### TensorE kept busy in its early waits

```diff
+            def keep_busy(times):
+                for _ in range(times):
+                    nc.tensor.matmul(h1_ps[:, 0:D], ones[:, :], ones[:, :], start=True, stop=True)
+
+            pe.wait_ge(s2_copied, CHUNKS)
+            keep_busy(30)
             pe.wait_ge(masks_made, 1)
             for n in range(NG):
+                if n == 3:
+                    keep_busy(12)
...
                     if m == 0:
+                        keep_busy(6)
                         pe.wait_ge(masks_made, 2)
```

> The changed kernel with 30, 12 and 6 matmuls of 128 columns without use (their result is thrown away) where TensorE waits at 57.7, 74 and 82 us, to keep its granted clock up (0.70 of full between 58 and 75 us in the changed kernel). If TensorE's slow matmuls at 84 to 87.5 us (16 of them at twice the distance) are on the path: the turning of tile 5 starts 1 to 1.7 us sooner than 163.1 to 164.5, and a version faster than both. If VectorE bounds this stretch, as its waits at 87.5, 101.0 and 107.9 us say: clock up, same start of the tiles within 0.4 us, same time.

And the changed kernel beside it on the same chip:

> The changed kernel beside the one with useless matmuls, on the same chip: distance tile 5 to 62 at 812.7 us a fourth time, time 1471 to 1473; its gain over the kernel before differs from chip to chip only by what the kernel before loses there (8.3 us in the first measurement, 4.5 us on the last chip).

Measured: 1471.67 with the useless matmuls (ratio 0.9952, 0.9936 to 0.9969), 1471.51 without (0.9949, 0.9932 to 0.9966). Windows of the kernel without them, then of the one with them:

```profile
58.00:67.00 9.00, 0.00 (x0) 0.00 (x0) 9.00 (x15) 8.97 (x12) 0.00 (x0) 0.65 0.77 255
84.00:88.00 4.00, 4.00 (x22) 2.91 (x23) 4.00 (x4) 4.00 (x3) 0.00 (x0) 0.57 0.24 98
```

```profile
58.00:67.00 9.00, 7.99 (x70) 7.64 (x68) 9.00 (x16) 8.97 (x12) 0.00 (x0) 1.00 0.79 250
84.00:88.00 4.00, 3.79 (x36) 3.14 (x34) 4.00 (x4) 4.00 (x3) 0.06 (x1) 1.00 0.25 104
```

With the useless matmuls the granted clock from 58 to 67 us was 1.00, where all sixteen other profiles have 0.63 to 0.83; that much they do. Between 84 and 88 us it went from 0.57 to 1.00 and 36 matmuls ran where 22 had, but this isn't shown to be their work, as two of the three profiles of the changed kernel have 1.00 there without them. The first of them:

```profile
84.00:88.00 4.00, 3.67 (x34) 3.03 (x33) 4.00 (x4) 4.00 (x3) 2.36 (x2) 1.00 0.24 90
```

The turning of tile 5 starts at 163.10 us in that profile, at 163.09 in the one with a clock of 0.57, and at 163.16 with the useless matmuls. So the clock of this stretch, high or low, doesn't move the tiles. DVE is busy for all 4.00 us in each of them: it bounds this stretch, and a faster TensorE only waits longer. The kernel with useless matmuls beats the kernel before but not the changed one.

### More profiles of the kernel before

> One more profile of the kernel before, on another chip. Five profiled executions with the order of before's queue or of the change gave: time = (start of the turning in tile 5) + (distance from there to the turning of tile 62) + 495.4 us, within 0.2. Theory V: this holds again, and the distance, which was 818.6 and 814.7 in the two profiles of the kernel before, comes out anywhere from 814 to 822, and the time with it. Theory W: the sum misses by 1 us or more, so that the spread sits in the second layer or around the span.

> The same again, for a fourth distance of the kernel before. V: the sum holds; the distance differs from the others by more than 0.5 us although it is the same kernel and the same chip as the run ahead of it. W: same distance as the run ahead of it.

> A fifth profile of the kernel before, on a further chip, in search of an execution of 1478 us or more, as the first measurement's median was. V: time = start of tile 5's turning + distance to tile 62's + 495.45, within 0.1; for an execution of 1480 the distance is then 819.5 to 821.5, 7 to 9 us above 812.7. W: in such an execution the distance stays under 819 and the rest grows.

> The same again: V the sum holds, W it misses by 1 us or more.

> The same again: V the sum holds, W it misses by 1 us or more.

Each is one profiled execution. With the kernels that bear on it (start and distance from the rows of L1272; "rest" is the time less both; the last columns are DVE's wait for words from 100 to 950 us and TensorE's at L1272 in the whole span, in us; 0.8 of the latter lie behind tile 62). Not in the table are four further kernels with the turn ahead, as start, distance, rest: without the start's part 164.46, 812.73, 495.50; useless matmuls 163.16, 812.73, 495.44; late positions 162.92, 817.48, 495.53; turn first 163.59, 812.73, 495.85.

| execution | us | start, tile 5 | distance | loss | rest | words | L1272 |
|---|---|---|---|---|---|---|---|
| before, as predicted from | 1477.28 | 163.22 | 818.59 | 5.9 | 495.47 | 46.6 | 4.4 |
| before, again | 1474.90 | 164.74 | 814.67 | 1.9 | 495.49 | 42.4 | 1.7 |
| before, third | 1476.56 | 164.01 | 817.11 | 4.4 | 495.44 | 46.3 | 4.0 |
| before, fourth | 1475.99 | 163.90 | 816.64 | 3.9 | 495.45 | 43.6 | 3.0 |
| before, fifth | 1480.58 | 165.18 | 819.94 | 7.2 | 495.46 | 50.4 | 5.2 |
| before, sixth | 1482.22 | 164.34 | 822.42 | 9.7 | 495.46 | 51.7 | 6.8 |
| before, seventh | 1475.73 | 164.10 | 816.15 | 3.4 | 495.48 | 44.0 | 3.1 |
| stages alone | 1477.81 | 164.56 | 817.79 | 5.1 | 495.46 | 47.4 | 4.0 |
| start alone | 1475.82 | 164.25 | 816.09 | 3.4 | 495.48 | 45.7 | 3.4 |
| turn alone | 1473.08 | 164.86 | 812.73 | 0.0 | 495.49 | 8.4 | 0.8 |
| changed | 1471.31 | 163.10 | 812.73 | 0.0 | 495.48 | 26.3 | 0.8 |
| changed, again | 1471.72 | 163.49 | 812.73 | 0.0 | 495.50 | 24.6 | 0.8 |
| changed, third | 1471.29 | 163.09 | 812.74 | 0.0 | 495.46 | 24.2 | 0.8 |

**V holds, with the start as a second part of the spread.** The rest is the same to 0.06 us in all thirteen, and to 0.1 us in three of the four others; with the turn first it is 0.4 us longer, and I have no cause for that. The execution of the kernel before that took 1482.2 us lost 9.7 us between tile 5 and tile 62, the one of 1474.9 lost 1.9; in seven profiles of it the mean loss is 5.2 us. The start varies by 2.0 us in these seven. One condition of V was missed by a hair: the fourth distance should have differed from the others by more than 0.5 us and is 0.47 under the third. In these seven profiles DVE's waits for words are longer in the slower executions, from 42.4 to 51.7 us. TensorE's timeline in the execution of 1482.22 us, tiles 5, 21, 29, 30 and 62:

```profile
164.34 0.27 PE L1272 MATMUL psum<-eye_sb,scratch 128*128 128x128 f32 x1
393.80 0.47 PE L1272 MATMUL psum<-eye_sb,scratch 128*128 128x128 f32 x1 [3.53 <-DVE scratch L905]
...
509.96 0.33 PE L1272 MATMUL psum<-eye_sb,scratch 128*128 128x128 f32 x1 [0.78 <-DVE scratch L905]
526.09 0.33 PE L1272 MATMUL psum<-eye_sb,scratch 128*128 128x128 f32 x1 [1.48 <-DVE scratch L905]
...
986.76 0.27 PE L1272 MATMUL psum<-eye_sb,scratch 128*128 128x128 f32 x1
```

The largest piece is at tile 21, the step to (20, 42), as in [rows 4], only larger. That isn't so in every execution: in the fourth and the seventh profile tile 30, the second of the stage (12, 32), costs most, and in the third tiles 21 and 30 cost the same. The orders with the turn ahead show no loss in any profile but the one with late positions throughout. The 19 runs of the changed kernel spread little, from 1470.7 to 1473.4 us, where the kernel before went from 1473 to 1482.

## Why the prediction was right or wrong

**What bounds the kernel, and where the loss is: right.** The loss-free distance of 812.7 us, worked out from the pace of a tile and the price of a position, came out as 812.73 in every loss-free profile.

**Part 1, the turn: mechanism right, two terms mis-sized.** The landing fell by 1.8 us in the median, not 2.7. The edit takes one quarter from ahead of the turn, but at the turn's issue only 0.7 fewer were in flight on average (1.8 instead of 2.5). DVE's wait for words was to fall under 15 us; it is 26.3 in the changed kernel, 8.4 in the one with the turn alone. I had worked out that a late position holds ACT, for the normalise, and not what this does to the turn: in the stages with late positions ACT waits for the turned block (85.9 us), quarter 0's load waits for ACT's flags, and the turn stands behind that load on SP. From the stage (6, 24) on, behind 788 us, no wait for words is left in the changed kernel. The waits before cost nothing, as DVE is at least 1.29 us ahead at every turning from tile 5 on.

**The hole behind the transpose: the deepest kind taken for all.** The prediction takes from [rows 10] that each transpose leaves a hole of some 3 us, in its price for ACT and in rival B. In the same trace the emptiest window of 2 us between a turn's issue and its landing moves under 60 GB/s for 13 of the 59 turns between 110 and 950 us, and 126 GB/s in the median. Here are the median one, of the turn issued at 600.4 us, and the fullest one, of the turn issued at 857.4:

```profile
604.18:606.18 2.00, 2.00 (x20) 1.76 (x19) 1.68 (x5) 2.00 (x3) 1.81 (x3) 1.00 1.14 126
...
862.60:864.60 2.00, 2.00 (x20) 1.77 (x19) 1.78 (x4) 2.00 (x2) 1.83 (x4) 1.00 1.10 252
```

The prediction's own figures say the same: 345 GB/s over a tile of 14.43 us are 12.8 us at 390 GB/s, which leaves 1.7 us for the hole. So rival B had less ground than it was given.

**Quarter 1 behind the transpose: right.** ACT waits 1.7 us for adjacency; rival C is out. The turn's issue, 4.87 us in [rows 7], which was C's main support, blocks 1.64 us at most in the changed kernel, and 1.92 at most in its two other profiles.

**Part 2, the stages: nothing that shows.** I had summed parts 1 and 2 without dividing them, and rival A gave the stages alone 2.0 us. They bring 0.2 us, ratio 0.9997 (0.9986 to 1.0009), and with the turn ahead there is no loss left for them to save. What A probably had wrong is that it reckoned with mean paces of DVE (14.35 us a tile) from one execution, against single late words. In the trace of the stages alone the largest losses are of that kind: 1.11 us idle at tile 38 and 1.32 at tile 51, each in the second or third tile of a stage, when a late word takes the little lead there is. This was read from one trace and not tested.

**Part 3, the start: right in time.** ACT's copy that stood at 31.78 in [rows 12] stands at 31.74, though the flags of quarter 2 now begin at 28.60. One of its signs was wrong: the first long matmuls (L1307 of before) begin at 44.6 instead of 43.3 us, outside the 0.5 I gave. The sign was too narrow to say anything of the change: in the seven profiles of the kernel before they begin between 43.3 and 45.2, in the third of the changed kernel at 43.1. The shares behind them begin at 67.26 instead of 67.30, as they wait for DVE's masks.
━━━━
_WORK ITEM_:
Your response should be the lines of the entries above that include the string "three".

_EXPECTED ANSWER_:
With the useless matmuls the granted clock from 58 to 67 us was 1.00, where all sixteen other profiles have 0.63 to 0.83; that much they do. Between 84 and 88 us it went from 0.57 to 1.00 and 36 matmuls ran where 22 had, but this isn't shown to be their work, as two of the three profiles of the changed kernel have 1.00 there without them. The first of them:
**V holds, with the start as a second part of the spread.** The rest is the same to 0.06 us in all thirteen, and to 0.1 us in three of the four others; with the turn first it is 0.4 us longer, and I have no cause for that. The execution of the kernel before that took 1482.2 us lost 9.7 us between tile 5 and tile 62, the one of 1474.9 lost 1.9; in seven profiles of it the mean loss is 5.2 us. The start varies by 2.0 us in these seven. One condition of V was missed by a hair: the fourth distance should have differed from the others by more than 0.5 us and is 0.47 under the third. In these seven profiles DVE's waits for words are longer in the slower executions, from 42.4 to 51.7 us. TensorE's timeline in the execution of 1482.22 us, tiles 5, 21, 29, 30 and 62:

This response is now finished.